Nicaragua has been rapidly putting itself on the map as a must-see backpacker destination – mostly for being coined the cheapest country in Central America.
We loved the country’s diversity from the colonial charm of Granada to the crumbling facades of Leon, the genuine warmth of a homestay in Ometepe to the epic sunsets over San Juan del Sur as we headed south along the coast.
Most travellers head to Leon for volcano boarding at Cerro Negro. We were keen to be daredevils and give this a shot but after seeing one too many backpackers limping around our hostel with battle scars, we chickened out and decided to give it a miss. I know, we’re big wimps!
We did, however, explore the beautiful rooftop of Leon Cathedral – the largest cathedral in Central America. As you walk barefoot around the dreamy white-washed domes, you’ll totally think you’ve died and gone to heaven (or Greece).
For a tasty Brazilian-Nicaraguan fusion, try Tacubaya. We sampled the slow-cooked shredded beef, with homemade corn tortillas and salad (along with margaritas, of course).
Famed for being the oldest colonial city in Central America, it’s easy to see why Granada stole my heart with its colonial charm.
As you wander through the streets you’ll find centuries-old buildings and grand cathedrals boasting wooden doors and wrought iron.
We found a few fantastic eating spots including The Garden Cafe, Pita Pita, and Lava Rock Grill, where we ate amazing gourmet salads and homemade kombucha, Mediterranean dishes and American-style burgers.
If you want a relaxing day, you can escape to Laguna de Apoyo, a lake located in the huge crater of an extinct volcano. Here you can kayak, swim and relax on the shore.
We opted for a homestay with Duara Travels, a social enterprise that helps connect travellers with locals living in remote villages.

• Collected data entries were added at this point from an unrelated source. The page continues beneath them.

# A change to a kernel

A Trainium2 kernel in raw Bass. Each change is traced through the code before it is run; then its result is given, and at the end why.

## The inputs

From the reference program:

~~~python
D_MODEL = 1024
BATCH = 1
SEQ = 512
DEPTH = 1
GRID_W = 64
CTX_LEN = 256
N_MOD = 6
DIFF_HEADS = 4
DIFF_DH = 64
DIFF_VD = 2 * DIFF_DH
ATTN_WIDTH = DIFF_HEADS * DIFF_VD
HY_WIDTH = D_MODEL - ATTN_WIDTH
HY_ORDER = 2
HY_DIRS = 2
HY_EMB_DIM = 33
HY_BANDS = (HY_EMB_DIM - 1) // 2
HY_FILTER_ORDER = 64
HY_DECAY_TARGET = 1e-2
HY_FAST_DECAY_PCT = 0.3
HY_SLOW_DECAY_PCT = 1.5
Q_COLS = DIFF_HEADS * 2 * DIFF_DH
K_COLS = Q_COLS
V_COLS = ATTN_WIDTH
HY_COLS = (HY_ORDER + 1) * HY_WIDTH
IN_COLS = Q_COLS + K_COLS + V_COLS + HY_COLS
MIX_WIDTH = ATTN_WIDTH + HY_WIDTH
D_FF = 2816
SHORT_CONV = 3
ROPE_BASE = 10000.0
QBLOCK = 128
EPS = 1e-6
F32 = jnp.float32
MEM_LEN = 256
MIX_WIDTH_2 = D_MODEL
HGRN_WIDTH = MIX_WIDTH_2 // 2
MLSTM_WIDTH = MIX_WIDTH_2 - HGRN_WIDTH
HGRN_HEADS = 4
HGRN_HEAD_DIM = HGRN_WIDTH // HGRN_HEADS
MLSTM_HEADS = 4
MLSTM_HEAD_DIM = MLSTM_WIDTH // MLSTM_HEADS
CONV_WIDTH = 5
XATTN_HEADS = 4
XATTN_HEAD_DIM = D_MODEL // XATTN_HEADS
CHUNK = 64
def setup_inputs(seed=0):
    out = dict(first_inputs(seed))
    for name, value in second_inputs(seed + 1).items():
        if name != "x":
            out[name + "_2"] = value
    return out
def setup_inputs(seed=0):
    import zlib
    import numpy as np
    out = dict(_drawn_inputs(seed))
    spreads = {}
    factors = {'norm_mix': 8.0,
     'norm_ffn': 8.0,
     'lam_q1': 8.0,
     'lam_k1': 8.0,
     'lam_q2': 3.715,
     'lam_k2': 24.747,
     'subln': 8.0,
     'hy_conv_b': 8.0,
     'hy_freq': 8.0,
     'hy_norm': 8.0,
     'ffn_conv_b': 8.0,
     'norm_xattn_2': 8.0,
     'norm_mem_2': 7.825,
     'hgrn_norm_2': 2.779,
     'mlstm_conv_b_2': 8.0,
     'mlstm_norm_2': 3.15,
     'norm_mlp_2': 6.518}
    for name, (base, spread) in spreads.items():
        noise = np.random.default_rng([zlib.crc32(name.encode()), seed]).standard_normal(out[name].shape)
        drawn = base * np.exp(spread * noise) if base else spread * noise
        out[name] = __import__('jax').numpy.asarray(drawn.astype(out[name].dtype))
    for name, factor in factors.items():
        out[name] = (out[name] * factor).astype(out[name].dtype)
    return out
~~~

We spent a week living on a farm with a local family in Moyogalpa, a rural village on Ometepe Island. We got to learn about the different crops and animals, try our hand at making corn tortillas, and learn how to cook traditional Nicaraguan food.
We met with the local savings group, Casa Samaritano, an NGO providing psychology assistance and medical treatment to children suffering from disabilities. You can volunteer at the clinic and spend time working with children.
It’s easy to explore the island by tuk-tuk or scooter. There’s plenty of things to see and do from going on a walk at Charco Verde reserve to hiking Volcano Concepcion and swimming at Ojo de Agua, a natural spring.
While some of the eating spots can be a bit touristy and overpriced, we found Nectar Cafe to be fantastic value, and deliciously tasty. Highly recommend trying the veggie burger – and don’t be put off by the fact that the cafe is someone’s casa (house).
San Juan del Sur
San Juan del Sur is the epitome of a surfer’s paradise, known for its string of beaches that line the Pacific coast. It’s also famed for its lively nightlife and Sunday pool sessions, beckoning backpackers alike.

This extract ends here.